Photo: Rowing Grand Canyon

Rowing the Colorado in a dory is the slowest and longest of Grand Canyon river trips, leaving plenty of time to explore the Big Ditch.

Photograph by Kerrick James

By Jim Gorman and Robert Earle Howells

The most stunning river in the nation demands an American original: the human-powered wooden dory. Stern, graceful, and guaranteed to deliver a visceral, feel-the-river-in-your-bones thrill, the dory has been a canyon icon since John Wesley Powell captained a proto-version down the Colorado River in 1869. No disrespect to reliable, bouncy rafts, but when you hit any of the Colorado’s 47 major sets of rapids in a dory, its rigid, narrow prow rides the froth like a spooked bronc under the steady control of an expert oarsman (a dory rower will apprentice for nearly a decade, longer than any other guide in the canyon).

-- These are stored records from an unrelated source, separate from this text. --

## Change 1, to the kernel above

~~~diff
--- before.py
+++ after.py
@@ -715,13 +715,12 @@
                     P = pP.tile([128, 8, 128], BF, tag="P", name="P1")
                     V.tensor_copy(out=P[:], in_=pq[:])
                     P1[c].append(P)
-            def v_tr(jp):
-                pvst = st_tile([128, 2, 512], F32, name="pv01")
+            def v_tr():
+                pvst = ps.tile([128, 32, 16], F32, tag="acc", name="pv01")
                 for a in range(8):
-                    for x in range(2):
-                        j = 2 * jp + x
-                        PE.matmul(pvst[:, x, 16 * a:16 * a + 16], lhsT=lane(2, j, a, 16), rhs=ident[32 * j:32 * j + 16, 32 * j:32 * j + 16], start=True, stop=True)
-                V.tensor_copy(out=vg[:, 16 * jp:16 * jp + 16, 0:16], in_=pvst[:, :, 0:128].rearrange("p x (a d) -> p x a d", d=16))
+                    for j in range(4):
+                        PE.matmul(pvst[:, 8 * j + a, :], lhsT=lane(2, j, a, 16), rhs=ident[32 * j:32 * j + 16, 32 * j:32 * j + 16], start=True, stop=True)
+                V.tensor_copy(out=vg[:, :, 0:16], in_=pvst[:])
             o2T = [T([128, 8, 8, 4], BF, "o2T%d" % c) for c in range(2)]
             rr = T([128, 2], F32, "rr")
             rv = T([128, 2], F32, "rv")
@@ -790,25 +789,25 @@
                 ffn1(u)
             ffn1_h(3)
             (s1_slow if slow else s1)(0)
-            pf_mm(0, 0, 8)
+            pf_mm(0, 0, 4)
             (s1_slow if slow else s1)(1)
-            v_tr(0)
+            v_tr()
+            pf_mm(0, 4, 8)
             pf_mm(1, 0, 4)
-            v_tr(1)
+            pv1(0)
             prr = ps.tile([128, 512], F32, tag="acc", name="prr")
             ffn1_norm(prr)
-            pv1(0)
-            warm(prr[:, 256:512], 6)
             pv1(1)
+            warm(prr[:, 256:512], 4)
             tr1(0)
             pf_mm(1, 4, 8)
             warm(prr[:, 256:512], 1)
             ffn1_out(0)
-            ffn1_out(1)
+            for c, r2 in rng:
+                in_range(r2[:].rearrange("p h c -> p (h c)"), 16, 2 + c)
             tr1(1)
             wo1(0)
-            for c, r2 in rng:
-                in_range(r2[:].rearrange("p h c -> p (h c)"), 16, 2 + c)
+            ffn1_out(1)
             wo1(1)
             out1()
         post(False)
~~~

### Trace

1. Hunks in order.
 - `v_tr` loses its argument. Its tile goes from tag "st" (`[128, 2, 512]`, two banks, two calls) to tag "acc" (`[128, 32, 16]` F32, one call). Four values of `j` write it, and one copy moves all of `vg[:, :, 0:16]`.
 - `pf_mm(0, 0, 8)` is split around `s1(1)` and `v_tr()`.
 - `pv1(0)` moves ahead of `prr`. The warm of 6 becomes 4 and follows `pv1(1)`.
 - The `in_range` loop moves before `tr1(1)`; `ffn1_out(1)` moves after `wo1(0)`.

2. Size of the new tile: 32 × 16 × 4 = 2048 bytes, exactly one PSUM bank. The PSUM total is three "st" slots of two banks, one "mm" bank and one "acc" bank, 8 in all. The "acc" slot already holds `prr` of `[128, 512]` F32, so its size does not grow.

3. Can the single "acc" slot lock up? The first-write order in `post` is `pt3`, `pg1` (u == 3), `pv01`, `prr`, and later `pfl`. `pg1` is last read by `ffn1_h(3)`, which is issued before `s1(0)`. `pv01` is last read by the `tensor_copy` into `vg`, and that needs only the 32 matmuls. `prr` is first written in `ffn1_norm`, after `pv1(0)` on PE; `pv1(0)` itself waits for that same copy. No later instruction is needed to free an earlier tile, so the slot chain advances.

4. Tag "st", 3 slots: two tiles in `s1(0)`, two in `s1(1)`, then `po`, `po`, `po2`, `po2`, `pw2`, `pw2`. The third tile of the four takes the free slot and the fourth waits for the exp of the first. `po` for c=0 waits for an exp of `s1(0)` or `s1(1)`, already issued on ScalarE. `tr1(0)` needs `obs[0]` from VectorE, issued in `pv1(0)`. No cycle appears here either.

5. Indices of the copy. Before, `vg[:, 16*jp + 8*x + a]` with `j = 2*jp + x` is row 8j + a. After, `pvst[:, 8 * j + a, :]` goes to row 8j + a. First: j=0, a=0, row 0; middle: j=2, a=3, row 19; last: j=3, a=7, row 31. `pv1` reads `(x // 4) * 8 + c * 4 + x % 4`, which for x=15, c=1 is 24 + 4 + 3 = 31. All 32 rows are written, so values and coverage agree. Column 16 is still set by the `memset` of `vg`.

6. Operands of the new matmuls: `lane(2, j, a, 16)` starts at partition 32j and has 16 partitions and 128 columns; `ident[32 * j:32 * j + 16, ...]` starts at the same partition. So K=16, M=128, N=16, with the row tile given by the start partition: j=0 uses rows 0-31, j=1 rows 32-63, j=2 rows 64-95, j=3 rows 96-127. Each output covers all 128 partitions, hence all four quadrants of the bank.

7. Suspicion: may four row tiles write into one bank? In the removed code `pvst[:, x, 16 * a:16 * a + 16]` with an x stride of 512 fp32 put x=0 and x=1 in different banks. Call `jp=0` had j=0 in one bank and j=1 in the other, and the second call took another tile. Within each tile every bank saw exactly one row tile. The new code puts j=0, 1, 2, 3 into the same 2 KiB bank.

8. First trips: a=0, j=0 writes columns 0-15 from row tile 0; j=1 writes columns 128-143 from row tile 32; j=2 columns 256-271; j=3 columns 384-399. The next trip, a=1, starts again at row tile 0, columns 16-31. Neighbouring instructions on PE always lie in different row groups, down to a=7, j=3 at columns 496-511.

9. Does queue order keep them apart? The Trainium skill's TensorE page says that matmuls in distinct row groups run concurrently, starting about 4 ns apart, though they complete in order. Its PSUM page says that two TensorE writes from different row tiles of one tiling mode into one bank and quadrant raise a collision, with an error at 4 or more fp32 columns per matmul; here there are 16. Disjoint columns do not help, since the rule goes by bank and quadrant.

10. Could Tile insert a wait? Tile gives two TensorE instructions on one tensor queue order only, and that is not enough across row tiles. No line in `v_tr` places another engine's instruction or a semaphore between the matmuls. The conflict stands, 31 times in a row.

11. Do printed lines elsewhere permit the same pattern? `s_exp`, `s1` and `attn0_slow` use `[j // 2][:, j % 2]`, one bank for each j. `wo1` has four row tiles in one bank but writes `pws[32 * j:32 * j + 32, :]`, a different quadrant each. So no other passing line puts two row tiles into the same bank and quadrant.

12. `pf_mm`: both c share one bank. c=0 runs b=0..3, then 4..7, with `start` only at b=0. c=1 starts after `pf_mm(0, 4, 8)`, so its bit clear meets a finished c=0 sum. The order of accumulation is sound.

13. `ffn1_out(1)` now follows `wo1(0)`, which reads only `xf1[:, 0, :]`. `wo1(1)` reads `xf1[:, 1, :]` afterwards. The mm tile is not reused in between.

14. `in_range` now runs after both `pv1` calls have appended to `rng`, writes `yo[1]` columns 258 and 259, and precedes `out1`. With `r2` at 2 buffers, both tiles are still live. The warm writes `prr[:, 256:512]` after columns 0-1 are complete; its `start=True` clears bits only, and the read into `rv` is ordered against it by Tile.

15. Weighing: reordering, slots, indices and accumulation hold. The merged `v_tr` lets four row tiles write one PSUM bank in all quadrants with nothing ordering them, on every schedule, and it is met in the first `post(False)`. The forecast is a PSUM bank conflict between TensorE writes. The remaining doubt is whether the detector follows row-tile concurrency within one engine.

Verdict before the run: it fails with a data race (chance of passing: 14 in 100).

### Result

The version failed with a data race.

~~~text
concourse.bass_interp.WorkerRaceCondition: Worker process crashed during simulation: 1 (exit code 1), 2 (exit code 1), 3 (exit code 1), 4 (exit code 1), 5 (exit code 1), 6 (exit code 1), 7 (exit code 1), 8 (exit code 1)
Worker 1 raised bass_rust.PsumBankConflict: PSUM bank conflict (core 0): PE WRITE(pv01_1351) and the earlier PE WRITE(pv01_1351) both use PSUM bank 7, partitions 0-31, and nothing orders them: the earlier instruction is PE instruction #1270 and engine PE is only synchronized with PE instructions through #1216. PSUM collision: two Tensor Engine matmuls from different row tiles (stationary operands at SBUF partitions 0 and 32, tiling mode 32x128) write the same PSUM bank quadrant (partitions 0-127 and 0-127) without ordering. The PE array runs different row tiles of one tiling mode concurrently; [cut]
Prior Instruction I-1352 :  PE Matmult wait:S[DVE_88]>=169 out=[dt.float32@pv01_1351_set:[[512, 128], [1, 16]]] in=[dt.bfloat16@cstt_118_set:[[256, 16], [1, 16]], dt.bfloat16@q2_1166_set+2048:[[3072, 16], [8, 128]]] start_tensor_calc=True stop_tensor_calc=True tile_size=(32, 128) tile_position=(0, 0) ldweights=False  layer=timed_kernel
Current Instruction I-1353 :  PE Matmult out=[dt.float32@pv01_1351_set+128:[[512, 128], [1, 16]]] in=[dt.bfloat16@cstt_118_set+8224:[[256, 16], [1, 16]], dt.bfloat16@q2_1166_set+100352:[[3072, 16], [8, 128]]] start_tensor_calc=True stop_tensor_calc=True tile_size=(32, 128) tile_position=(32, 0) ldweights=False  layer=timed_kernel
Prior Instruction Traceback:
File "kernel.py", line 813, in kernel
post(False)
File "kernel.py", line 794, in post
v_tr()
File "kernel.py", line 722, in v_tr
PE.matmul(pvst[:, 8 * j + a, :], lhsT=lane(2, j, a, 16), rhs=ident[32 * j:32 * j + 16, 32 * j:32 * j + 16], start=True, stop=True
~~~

Happily, the boats are also extraordinarily maneuverable, which may explain why pioneering river rat Martin Litton still paddles one. Even better: A trip on a dory is the slowest and longest of Grand Canyon river journeys, 15 to 18 days. That means time to debark and hike to places like Vasey’s Paradise, a ferny oasis where a waterfall tumbles into the canyon; rest in solitude inside Red Wall Cavern; climb to Anasazi granaries 1,500 feet (457 meters) above the river. You leave all sense of ordinary time behind, and life is reduced to the basics: Float. Eat. Drink. Gape. And hold on!

Need to Know: The Grand Canyon River Outfitters Association has an up-to-date list of dory guides.